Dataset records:
________________
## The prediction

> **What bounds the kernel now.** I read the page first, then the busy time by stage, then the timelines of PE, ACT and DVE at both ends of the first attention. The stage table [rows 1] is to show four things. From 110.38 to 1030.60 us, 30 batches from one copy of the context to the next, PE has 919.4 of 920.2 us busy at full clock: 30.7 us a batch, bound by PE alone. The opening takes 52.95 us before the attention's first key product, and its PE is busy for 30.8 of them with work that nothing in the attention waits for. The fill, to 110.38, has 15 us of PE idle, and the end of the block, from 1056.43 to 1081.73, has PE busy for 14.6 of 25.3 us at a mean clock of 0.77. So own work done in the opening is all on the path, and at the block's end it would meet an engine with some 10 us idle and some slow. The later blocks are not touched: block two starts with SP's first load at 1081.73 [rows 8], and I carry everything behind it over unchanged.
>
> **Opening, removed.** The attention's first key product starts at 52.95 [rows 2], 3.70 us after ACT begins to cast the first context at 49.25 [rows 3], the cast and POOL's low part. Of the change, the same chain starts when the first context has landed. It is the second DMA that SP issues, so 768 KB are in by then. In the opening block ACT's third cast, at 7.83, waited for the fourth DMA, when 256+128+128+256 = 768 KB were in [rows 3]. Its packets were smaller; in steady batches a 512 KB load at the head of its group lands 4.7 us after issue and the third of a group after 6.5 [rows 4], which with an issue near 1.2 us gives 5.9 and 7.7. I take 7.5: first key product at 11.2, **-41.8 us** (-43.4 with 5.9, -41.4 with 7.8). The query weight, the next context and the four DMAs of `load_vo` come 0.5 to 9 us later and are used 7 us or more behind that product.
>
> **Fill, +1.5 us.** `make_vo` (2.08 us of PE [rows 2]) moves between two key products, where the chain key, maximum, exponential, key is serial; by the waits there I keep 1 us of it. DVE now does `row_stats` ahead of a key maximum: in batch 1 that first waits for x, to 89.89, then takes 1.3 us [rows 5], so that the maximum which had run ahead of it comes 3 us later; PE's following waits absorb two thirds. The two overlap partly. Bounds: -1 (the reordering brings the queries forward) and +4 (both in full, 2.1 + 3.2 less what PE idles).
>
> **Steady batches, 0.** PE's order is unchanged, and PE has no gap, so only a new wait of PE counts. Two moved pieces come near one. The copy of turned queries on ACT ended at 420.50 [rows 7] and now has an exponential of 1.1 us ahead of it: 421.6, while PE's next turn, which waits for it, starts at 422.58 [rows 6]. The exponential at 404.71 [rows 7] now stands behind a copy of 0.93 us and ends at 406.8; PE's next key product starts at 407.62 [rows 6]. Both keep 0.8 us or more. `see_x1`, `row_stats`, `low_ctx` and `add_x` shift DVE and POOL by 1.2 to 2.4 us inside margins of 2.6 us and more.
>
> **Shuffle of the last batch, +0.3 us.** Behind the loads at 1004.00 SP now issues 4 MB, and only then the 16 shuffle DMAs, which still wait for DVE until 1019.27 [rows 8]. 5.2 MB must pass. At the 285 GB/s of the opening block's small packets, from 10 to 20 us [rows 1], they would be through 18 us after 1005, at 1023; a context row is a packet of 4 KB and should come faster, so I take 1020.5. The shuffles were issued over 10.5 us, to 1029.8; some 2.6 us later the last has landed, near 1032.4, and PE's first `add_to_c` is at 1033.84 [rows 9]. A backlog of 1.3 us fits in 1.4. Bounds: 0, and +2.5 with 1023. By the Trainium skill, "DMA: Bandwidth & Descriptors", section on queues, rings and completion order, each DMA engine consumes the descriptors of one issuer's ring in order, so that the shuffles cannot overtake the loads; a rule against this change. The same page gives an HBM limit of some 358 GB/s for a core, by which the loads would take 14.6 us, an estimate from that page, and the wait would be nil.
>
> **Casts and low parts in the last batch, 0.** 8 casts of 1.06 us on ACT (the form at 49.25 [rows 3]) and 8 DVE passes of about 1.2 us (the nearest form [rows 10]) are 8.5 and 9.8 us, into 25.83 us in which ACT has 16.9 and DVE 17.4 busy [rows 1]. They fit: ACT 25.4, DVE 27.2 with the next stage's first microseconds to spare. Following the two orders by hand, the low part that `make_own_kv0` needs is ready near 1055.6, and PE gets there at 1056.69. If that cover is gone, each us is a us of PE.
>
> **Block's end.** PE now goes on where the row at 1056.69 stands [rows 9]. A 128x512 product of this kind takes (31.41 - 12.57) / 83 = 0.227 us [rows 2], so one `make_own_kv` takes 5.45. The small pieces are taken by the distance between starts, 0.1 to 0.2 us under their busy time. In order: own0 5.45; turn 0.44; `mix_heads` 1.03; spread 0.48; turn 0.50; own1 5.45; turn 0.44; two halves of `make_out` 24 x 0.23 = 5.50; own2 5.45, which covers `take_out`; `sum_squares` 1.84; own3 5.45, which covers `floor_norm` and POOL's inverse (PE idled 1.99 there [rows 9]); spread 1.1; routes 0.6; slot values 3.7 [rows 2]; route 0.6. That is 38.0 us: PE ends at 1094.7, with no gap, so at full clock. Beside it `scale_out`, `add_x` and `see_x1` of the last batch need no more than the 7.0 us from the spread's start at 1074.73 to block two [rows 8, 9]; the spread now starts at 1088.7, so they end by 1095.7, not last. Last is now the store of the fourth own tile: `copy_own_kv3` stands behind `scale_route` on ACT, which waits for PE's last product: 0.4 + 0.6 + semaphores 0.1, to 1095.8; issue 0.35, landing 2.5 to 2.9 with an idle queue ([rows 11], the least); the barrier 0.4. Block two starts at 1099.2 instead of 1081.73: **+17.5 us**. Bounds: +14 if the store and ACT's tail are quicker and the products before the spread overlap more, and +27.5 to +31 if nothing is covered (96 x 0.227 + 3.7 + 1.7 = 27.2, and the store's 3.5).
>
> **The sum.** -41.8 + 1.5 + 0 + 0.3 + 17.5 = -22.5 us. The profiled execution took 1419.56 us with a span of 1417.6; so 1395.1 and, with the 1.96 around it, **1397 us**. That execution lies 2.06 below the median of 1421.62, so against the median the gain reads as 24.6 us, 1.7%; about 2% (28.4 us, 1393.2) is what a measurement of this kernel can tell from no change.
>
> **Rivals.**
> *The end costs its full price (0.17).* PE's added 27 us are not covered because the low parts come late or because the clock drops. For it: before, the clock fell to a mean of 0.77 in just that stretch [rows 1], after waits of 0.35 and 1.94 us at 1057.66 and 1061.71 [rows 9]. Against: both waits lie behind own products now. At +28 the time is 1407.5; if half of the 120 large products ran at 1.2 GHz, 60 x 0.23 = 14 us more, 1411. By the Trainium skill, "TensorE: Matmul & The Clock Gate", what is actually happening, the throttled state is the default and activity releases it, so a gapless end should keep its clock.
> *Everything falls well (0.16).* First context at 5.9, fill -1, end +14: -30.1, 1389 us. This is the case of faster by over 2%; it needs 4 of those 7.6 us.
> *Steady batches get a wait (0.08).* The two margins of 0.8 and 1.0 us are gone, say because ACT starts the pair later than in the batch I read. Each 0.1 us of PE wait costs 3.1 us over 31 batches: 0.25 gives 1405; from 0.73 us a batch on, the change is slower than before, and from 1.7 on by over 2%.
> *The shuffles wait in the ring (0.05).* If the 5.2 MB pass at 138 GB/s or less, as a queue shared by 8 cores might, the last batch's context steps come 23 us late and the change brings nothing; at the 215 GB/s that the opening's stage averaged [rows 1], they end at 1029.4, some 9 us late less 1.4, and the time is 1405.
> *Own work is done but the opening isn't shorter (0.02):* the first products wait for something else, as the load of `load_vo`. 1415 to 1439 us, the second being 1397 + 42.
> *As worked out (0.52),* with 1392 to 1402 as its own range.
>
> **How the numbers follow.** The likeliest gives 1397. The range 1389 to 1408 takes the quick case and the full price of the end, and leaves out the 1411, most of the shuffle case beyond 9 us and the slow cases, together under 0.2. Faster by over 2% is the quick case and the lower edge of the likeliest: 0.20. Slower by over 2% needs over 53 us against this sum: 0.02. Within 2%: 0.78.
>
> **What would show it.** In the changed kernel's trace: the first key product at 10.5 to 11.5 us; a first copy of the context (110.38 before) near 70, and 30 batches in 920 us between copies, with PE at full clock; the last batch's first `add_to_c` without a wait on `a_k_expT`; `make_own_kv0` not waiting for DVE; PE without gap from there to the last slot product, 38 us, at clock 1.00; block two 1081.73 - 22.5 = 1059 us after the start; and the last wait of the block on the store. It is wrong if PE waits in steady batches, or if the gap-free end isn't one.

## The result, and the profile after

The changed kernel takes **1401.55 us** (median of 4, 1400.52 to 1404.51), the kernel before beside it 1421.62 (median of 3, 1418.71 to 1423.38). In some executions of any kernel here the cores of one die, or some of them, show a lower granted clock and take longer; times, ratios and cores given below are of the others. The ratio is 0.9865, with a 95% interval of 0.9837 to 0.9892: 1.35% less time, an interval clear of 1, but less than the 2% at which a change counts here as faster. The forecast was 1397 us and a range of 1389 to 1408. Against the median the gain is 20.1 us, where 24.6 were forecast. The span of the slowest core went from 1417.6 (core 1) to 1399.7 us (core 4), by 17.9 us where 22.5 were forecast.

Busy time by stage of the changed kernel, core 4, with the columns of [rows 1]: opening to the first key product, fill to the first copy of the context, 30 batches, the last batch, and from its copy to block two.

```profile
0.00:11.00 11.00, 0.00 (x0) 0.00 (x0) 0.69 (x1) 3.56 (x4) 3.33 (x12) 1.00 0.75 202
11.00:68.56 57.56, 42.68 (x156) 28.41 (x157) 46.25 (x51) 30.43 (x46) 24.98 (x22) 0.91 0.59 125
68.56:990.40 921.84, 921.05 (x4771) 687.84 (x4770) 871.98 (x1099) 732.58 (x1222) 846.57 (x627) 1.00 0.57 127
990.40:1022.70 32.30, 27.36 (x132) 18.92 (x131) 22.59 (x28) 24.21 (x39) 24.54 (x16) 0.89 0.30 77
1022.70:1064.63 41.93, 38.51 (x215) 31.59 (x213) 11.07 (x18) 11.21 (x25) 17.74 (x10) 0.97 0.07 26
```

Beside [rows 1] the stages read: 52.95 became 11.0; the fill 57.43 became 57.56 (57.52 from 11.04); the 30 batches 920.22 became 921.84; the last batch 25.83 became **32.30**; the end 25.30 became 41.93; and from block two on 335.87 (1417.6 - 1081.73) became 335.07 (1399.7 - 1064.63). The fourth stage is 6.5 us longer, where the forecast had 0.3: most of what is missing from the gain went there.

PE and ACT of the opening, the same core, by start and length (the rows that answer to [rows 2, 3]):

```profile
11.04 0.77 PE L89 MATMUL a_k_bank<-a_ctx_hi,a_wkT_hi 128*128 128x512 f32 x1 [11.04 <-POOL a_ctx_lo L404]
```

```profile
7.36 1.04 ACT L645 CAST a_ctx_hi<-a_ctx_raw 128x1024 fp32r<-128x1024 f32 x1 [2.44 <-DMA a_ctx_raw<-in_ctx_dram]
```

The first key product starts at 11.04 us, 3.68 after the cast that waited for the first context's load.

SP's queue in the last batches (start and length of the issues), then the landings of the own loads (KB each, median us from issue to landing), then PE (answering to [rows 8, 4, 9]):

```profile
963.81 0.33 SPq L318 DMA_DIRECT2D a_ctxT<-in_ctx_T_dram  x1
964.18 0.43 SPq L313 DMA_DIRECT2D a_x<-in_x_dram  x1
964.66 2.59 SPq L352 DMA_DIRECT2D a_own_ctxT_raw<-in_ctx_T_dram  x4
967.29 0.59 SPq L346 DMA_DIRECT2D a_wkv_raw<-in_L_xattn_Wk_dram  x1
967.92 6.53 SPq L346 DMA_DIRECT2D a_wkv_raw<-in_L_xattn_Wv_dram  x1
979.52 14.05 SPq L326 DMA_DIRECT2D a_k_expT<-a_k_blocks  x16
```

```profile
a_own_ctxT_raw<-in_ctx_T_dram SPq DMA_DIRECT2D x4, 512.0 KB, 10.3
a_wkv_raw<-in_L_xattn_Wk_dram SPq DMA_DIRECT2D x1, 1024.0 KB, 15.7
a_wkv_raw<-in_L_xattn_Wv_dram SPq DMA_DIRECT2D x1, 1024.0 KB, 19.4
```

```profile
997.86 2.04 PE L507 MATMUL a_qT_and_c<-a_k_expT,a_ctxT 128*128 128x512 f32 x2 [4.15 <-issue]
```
________________
• _Exercise requirements_
Every line from the data above that contains "length" must appear in the answer.

• _Solved exercise_
PE and ACT of the opening, the same core, by start and length (the rows that answer to [rows 2, 3]):
SP's queue in the last batches (start and length of the issues), then the landings of the own loads (KB each, median us from issue to landing), then PE (answering to [rows 8, 4, 9]):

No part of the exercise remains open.